INSTRUCTIONS FOR THE TASK> For the data below, restate word for word only the lines from the line containing "if t < TAPS" through the line containing "c == CI and", both ends included.

INPUT FOR THIS TASK>
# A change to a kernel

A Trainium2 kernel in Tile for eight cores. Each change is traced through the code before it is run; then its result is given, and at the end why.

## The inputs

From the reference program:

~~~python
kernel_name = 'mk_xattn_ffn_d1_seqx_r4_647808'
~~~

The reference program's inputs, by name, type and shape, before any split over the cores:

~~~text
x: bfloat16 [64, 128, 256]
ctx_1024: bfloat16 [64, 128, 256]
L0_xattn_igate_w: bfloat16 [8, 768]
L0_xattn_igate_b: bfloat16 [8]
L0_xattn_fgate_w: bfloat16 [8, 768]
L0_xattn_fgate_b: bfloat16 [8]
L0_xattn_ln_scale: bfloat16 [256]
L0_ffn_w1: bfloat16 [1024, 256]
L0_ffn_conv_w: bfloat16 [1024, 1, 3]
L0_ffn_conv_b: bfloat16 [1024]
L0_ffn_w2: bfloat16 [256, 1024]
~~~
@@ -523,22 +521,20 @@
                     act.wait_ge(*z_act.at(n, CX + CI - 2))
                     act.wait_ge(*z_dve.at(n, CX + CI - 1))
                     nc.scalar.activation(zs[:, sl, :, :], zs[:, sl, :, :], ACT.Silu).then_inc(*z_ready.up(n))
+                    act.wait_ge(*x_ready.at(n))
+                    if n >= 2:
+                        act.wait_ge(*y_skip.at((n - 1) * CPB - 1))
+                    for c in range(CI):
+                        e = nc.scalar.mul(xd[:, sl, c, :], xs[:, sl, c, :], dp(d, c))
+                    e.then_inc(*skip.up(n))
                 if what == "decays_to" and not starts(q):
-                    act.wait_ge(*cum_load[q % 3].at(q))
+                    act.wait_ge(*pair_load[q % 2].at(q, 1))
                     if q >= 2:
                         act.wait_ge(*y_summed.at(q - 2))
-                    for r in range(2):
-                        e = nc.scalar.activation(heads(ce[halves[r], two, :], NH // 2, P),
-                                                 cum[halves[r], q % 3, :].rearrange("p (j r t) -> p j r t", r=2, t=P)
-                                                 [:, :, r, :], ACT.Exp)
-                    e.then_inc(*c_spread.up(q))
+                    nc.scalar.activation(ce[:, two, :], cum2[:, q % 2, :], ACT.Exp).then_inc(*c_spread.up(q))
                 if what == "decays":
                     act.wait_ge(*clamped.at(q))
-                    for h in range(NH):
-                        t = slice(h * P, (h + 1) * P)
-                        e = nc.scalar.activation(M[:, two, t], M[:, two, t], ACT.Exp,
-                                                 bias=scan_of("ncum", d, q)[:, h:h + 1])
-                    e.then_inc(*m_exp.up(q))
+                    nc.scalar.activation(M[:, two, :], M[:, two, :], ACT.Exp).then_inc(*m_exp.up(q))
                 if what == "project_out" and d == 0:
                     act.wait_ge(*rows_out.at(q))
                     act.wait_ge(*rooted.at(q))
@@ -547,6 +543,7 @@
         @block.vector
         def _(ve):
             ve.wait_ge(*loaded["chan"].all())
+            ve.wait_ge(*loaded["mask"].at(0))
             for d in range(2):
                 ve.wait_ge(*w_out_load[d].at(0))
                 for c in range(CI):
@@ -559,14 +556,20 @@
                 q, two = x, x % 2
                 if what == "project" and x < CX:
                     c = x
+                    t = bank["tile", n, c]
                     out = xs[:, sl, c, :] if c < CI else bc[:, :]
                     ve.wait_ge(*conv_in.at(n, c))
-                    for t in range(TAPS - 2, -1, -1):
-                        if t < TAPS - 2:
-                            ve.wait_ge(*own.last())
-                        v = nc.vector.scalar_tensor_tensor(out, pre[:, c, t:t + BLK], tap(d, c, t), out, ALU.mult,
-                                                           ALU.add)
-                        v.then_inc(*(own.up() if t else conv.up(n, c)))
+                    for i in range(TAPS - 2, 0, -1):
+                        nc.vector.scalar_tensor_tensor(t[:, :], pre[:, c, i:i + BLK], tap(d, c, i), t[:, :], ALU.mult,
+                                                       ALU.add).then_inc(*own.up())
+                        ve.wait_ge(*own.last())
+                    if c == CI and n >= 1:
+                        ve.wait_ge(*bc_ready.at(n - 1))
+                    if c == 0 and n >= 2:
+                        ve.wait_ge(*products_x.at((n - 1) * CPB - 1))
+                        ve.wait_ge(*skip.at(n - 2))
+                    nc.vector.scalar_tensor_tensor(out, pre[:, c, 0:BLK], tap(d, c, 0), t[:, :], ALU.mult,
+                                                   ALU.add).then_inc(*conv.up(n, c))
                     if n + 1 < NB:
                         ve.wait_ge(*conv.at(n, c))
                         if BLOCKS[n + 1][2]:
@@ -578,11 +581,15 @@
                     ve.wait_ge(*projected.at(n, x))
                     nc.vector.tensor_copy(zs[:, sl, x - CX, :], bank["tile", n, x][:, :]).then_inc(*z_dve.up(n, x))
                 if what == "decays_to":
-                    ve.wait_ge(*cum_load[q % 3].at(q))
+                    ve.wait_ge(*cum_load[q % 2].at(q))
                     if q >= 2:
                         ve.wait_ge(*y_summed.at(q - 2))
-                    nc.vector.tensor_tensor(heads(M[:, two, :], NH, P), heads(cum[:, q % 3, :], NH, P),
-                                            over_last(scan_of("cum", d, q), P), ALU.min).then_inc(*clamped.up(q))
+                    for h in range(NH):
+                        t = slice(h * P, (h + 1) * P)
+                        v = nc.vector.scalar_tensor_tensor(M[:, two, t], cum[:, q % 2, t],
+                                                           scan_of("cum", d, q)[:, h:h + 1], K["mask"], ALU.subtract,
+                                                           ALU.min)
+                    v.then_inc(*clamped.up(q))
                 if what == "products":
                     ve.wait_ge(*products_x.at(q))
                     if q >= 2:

--

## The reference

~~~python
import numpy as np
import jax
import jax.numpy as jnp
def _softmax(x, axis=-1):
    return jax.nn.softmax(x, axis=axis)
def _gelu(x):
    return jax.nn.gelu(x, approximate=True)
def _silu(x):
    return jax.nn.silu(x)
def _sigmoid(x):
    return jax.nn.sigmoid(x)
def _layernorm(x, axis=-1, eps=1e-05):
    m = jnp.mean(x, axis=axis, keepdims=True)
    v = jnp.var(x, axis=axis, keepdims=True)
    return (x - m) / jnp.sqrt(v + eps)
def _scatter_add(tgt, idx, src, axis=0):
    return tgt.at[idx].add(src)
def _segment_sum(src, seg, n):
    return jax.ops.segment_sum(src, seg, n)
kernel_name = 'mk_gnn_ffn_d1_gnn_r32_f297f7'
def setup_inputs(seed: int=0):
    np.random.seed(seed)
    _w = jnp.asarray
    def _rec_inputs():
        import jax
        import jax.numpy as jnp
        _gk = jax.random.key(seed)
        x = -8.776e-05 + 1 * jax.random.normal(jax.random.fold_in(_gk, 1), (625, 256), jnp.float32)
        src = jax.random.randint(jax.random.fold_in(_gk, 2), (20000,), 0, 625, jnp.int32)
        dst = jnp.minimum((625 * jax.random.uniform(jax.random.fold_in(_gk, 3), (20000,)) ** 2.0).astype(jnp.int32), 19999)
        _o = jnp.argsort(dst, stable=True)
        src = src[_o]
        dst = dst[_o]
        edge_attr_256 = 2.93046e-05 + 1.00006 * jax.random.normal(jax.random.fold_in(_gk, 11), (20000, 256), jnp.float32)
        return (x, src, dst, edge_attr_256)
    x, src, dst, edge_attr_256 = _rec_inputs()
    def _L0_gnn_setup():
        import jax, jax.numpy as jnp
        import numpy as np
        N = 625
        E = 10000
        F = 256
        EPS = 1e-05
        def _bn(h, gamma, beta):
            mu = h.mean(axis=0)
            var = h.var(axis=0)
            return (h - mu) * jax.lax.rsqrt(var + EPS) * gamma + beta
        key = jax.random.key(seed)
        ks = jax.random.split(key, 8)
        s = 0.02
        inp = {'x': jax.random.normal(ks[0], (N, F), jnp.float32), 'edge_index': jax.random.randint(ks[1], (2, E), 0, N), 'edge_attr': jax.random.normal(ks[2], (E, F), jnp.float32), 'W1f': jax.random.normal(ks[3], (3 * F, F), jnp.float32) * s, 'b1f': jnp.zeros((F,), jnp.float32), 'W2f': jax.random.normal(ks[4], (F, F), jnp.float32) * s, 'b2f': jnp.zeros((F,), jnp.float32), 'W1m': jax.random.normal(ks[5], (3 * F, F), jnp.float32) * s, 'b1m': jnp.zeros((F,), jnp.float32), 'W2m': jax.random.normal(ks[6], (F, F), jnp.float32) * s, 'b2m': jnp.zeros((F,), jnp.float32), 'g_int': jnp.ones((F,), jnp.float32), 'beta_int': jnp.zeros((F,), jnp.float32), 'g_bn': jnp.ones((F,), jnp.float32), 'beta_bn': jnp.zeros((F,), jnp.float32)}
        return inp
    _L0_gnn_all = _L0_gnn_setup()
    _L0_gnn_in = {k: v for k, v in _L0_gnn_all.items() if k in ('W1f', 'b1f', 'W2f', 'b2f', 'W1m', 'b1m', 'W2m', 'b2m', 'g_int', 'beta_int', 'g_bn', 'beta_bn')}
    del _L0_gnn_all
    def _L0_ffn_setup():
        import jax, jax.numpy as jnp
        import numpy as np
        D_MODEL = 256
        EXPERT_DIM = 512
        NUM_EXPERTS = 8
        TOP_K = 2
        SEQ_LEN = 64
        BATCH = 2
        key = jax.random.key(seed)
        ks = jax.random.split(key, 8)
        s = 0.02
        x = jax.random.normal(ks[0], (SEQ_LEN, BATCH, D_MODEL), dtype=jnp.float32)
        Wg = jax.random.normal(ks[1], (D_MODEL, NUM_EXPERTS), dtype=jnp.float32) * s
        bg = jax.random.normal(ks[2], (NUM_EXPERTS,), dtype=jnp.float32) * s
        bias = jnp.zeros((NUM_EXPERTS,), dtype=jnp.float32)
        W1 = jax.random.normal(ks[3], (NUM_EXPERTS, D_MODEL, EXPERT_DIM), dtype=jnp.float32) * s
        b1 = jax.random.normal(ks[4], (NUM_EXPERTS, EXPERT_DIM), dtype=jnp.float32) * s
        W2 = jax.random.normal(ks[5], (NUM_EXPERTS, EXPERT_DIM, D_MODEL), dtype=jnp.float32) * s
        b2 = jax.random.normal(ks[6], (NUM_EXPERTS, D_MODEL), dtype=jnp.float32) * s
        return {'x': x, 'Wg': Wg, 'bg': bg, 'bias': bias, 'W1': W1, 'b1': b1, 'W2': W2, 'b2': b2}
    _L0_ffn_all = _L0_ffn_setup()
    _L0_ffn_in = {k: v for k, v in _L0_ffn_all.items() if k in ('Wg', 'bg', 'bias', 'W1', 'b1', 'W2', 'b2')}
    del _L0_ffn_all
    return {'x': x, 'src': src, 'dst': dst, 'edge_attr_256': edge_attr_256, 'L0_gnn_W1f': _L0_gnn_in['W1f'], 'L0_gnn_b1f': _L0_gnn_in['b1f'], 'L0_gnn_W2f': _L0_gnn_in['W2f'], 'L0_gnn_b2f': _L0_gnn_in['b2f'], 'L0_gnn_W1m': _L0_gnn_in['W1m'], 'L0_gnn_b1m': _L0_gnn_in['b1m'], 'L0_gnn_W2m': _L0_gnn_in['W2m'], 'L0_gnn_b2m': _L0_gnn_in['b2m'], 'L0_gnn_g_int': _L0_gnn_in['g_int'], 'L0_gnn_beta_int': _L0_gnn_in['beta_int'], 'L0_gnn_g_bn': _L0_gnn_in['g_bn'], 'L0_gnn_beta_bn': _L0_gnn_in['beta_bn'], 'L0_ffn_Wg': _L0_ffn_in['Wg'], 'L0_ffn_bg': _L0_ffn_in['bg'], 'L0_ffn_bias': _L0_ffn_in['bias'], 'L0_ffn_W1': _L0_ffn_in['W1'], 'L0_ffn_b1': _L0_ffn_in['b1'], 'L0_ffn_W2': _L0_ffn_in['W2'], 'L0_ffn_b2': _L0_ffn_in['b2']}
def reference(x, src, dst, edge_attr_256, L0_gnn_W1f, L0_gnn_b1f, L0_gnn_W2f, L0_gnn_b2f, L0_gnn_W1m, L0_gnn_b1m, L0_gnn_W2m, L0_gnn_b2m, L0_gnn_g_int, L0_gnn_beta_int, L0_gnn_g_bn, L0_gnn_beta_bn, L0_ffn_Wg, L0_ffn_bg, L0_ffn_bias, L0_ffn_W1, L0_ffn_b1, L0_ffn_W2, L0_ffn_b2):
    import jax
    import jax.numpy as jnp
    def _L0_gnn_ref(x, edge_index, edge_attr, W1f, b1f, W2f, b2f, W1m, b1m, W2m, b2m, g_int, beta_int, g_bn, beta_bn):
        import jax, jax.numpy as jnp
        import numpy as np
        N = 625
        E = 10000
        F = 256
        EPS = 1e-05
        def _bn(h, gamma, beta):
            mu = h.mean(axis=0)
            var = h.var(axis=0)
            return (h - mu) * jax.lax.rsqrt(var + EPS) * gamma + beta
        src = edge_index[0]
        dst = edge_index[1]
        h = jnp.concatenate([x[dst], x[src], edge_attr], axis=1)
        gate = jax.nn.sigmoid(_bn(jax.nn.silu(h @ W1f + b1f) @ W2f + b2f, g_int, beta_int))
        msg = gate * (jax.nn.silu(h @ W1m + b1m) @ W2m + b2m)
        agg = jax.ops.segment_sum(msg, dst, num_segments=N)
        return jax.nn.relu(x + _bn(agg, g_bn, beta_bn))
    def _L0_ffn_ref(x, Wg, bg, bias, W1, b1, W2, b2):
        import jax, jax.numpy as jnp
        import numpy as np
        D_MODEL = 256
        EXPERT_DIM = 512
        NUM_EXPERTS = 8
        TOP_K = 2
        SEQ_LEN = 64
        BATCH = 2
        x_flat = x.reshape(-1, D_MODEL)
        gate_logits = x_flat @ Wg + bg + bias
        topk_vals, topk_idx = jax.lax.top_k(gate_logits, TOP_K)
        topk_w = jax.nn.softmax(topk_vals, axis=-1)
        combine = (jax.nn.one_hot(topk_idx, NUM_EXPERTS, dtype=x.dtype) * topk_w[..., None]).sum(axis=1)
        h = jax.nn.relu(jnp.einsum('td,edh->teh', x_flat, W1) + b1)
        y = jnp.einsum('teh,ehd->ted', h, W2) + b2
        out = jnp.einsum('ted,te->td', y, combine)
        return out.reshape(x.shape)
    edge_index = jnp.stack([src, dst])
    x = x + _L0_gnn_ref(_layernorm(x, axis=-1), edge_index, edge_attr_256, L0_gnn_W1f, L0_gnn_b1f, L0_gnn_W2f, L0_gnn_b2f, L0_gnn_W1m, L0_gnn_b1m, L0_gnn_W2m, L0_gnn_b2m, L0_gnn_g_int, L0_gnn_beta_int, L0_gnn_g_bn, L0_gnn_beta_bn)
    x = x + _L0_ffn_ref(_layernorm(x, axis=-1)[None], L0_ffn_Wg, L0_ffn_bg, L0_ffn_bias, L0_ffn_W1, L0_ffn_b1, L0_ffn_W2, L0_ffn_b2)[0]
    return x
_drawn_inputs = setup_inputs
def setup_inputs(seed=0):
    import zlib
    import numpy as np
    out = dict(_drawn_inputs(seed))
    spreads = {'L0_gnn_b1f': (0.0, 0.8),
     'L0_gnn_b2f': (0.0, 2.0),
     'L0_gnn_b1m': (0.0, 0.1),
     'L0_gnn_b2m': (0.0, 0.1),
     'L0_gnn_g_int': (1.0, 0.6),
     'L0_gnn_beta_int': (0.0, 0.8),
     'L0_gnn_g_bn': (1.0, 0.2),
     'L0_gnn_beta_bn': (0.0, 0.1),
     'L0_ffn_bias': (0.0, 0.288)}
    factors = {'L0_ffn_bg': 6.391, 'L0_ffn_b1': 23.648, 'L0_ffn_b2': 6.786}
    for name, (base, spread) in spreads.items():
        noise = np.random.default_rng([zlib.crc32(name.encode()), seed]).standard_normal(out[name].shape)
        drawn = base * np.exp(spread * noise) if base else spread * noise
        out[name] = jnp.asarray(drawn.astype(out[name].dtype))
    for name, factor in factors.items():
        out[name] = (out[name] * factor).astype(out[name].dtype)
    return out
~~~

COMPLETED TASK>
-                        if t < TAPS - 2:
-                            ve.wait_ge(*own.last())
-                        v = nc.vector.scalar_tensor_tensor(out, pre[:, c, t:t + BLK], tap(d, c, t), out, ALU.mult,
-                                                           ALU.add)
-                        v.then_inc(*(own.up() if t else conv.up(n, c)))
+                    for i in range(TAPS - 2, 0, -1):
+                        nc.vector.scalar_tensor_tensor(t[:, :], pre[:, c, i:i + BLK], tap(d, c, i), t[:, :], ALU.mult,
+                                                       ALU.add).then_inc(*own.up())
+                        ve.wait_ge(*own.last())
+                    if c == CI and n >= 1:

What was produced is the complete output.